YOUR OBJECTIVE: Repeat verbatim, and only, the lines of the data below, beginning at the line that contains "- *Against it, 10" and stopping after the line that contains "The two parts".

┄┄┄┄┄┄┄┄┄┄┄┄┄┄┄┄┄┄┄┄

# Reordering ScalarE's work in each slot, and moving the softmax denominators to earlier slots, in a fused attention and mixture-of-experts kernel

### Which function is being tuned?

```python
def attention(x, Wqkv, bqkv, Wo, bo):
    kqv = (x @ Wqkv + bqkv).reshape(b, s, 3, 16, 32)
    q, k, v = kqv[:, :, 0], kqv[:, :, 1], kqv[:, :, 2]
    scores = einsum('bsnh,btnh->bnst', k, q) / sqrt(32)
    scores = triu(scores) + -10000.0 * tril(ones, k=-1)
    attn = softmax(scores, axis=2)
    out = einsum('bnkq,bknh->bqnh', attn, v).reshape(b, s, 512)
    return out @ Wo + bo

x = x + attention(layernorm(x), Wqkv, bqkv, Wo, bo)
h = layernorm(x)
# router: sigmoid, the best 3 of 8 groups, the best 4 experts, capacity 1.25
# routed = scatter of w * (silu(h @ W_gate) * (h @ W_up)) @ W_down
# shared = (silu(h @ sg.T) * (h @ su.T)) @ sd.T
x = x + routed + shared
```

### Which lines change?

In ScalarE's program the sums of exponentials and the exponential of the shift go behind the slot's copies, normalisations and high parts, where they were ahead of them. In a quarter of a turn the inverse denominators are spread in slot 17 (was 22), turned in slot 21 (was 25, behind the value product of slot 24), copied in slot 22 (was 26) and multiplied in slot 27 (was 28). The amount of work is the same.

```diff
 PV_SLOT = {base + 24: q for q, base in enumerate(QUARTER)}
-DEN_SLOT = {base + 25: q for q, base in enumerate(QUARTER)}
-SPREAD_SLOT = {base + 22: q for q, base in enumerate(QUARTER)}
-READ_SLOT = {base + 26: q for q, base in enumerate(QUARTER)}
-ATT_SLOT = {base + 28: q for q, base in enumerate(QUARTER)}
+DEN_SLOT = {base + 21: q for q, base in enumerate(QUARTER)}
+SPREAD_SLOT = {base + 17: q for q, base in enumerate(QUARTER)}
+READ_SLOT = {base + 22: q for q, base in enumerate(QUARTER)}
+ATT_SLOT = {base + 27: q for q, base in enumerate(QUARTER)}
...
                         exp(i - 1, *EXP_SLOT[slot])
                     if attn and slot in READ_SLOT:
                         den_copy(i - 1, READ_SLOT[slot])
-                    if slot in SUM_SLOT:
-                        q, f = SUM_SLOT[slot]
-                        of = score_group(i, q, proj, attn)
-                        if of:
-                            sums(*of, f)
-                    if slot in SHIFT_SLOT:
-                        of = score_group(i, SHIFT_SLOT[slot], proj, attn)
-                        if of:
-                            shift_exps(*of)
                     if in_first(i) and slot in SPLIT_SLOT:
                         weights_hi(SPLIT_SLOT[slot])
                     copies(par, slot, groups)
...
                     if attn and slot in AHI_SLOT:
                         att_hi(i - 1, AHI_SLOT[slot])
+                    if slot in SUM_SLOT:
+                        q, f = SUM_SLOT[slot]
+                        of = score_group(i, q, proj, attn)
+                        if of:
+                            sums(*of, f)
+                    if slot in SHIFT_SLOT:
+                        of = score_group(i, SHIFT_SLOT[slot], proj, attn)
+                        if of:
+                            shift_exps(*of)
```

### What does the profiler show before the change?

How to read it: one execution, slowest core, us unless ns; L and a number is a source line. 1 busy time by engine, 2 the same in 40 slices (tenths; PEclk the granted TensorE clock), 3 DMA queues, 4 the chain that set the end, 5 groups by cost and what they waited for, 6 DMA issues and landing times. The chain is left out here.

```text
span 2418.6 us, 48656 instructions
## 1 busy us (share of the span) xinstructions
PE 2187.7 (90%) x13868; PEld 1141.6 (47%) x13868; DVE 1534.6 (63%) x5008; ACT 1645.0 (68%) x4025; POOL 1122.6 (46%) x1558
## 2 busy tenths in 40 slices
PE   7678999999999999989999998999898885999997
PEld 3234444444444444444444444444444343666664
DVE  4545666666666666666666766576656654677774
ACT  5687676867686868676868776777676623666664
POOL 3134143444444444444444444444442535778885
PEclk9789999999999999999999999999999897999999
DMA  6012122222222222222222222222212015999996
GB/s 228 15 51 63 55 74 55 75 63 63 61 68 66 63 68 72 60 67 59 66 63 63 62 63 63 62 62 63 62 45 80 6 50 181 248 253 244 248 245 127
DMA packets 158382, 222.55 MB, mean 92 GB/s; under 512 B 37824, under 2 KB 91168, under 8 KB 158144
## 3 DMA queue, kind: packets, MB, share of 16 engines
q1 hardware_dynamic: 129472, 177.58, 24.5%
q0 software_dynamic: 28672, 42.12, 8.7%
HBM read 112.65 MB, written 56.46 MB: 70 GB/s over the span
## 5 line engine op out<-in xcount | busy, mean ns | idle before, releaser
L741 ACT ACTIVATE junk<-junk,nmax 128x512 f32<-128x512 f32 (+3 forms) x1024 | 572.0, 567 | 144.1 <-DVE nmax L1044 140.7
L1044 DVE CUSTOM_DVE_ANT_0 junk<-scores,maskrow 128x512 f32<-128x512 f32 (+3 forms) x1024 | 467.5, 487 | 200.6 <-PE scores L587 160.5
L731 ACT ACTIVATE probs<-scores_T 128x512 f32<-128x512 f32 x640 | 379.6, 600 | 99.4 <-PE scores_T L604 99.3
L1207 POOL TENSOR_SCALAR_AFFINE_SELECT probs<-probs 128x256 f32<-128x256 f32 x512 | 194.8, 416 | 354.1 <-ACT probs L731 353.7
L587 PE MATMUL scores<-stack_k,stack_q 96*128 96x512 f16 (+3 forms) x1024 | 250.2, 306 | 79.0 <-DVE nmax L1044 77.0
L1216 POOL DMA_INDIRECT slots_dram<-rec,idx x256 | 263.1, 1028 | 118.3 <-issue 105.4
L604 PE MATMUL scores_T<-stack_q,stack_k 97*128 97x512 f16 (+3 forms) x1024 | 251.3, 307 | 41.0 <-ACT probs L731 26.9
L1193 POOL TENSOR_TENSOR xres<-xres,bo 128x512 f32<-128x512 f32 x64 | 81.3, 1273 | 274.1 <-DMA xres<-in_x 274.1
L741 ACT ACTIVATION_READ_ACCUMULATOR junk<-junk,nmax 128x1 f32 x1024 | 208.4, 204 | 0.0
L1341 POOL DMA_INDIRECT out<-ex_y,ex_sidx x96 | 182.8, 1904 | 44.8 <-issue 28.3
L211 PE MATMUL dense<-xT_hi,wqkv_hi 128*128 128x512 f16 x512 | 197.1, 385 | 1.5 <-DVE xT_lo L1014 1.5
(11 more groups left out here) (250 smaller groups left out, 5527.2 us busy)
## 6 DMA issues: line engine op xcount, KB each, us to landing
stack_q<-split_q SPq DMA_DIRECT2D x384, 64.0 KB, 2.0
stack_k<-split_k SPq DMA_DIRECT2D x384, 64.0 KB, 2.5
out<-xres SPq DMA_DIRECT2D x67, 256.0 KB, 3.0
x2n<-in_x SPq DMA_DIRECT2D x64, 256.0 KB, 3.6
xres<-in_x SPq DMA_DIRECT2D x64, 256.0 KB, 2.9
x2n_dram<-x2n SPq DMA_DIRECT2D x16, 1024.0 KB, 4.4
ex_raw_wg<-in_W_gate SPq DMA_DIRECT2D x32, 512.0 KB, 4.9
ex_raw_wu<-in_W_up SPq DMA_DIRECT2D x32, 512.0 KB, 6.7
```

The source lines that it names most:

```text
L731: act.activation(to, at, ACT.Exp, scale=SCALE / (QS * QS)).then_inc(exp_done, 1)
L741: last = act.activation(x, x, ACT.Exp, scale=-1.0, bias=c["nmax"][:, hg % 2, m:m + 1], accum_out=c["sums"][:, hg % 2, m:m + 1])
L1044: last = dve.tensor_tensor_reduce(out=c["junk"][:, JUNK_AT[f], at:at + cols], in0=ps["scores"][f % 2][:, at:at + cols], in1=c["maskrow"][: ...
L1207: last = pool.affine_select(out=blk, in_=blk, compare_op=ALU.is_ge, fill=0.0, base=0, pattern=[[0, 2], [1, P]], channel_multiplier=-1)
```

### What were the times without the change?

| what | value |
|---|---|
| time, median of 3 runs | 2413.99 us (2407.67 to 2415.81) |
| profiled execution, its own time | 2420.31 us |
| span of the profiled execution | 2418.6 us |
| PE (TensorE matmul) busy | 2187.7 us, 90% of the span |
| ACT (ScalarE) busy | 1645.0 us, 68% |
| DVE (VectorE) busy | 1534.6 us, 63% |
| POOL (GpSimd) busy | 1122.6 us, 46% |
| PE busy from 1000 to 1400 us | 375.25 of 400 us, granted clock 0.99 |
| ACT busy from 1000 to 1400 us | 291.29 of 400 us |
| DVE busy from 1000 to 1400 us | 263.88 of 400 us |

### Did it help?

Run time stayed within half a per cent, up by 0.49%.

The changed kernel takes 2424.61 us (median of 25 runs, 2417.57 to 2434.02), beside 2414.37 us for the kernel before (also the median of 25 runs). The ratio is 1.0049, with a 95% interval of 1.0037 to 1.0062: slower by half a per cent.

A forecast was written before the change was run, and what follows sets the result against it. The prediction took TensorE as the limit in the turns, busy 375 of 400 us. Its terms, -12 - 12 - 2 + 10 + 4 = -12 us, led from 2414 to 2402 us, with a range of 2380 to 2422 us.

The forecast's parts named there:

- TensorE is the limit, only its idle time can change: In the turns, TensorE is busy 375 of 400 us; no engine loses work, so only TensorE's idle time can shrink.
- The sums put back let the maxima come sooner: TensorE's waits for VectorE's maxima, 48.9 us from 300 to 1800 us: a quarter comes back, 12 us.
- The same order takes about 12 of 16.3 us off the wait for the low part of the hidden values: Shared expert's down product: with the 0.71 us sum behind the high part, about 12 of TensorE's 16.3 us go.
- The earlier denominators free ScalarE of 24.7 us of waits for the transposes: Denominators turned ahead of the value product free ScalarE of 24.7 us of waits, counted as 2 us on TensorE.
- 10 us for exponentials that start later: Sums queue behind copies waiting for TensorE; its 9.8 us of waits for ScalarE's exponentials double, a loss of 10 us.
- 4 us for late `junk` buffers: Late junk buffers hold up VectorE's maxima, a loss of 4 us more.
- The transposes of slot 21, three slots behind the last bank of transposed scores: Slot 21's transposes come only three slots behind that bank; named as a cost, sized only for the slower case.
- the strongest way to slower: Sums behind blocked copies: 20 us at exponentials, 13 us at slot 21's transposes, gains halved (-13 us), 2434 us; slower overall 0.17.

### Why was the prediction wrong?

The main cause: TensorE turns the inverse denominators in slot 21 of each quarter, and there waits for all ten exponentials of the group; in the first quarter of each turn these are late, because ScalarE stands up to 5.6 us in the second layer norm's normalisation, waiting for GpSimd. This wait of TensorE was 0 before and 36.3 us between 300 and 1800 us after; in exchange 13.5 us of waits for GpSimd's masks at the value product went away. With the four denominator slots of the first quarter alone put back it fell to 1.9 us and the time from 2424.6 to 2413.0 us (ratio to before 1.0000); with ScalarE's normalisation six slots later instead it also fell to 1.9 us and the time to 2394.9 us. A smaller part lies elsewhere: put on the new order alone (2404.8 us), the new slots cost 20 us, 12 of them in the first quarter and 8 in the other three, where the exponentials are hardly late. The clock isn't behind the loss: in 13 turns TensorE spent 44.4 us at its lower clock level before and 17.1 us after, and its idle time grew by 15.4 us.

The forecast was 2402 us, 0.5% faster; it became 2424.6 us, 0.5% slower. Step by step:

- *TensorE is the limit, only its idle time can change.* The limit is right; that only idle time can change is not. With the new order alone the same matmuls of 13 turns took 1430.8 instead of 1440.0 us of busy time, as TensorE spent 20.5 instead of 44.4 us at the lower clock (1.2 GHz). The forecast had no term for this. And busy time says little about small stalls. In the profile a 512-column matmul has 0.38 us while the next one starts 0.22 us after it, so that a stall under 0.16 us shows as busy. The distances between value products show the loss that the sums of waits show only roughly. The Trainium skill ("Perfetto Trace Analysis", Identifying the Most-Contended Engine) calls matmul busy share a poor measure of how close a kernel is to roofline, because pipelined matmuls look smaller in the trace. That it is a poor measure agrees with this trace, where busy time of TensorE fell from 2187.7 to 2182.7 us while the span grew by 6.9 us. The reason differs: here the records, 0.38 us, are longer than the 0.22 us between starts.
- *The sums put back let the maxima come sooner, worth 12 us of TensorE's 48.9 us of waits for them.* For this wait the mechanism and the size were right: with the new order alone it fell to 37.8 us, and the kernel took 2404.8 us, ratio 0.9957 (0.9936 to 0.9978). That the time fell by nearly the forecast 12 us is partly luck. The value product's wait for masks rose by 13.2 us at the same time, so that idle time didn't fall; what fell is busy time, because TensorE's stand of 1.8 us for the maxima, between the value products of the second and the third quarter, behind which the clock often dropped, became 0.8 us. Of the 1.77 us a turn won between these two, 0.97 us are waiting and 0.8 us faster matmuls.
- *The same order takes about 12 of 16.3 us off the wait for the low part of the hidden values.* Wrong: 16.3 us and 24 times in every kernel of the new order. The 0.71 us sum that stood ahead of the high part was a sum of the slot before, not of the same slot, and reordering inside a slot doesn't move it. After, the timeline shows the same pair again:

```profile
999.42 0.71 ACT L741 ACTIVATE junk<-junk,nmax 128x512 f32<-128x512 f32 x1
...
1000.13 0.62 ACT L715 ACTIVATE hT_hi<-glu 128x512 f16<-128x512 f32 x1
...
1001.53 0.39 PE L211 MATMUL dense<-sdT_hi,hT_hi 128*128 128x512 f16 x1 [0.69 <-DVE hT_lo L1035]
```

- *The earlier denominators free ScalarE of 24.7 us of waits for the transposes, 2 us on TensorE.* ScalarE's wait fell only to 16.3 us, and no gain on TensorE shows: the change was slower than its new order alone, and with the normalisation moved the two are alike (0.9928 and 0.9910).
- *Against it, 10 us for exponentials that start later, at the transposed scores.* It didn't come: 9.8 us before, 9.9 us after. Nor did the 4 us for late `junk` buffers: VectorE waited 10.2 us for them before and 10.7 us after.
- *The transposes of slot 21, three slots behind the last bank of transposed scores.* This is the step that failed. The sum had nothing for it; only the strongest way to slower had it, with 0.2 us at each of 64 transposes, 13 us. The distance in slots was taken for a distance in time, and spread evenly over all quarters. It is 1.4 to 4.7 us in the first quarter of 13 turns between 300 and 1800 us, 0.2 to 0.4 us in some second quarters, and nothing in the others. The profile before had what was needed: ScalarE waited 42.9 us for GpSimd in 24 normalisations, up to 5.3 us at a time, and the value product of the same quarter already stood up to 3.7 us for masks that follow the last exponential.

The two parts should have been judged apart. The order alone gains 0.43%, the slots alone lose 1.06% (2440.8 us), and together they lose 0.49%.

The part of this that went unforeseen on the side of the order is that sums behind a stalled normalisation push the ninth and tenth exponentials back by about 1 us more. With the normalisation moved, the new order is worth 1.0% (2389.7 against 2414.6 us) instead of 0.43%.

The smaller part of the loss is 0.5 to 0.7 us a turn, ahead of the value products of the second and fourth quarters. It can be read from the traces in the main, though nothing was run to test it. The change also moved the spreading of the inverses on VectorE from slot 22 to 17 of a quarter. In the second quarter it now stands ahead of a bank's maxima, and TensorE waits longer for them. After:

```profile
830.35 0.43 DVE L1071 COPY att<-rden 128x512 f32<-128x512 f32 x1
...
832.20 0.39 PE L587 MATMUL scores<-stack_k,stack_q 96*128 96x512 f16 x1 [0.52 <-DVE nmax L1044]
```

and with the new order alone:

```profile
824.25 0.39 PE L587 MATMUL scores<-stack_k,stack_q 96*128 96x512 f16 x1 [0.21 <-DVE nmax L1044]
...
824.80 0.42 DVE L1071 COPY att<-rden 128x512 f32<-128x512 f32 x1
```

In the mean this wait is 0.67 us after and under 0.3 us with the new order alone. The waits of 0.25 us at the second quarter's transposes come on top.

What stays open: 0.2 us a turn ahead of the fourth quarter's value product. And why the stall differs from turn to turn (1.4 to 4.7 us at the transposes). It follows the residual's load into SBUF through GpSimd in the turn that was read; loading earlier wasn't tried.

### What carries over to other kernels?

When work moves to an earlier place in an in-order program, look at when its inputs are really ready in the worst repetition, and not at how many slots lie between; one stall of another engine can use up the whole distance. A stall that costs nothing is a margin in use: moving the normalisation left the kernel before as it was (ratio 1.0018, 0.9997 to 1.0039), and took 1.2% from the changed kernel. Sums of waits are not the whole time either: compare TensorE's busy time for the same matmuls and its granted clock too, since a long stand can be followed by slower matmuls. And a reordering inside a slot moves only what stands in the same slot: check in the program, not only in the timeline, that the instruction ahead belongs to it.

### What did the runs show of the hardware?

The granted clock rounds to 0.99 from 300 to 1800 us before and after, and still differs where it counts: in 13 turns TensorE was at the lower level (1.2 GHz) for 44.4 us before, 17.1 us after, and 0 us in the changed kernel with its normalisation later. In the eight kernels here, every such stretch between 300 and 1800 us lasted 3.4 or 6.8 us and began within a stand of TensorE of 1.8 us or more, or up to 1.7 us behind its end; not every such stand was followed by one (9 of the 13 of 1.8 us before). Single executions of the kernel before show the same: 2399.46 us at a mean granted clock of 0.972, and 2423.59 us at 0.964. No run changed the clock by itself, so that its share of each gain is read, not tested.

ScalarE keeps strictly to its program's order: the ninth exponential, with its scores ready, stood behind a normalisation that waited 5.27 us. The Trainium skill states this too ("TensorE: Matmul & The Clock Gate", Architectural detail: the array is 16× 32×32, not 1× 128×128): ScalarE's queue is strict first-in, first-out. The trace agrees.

┄┄┄┄┄┄┄┄┄┄┄┄┄┄┄┄┄┄┄┄

RESULT OF THIS EXERCISE:
- *Against it, 10 us for exponentials that start later, at the transposed scores.* It didn't come: 9.8 us before, 9.9 us after. Nor did the 4 us for late `junk` buffers: VectorE waited 10.2 us for them before and 10.7 us after.
- *The transposes of slot 21, three slots behind the last bank of transposed scores.* This is the step that failed. The sum had nothing for it; only the strongest way to slower had it, with 0.2 us at each of 64 transposes, 13 us. The distance in slots was taken for a distance in time, and spread evenly over all quarters. It is 1.4 to 4.7 us in the first quarter of 13 turns between 300 and 1800 us, 0.2 to 0.4 us in some second quarters, and nothing in the others. The profile before had what was needed: ScalarE waited 42.9 us for GpSimd in 24 normalisations, up to 5.3 us at a time, and the value product of the same quarter already stood up to 3.7 us for masks that follow the last exponential.

The two parts should have been judged apart. The order alone gains 0.43%, the slots alone lose 1.06% (2440.8 us), and together they lose 0.49%.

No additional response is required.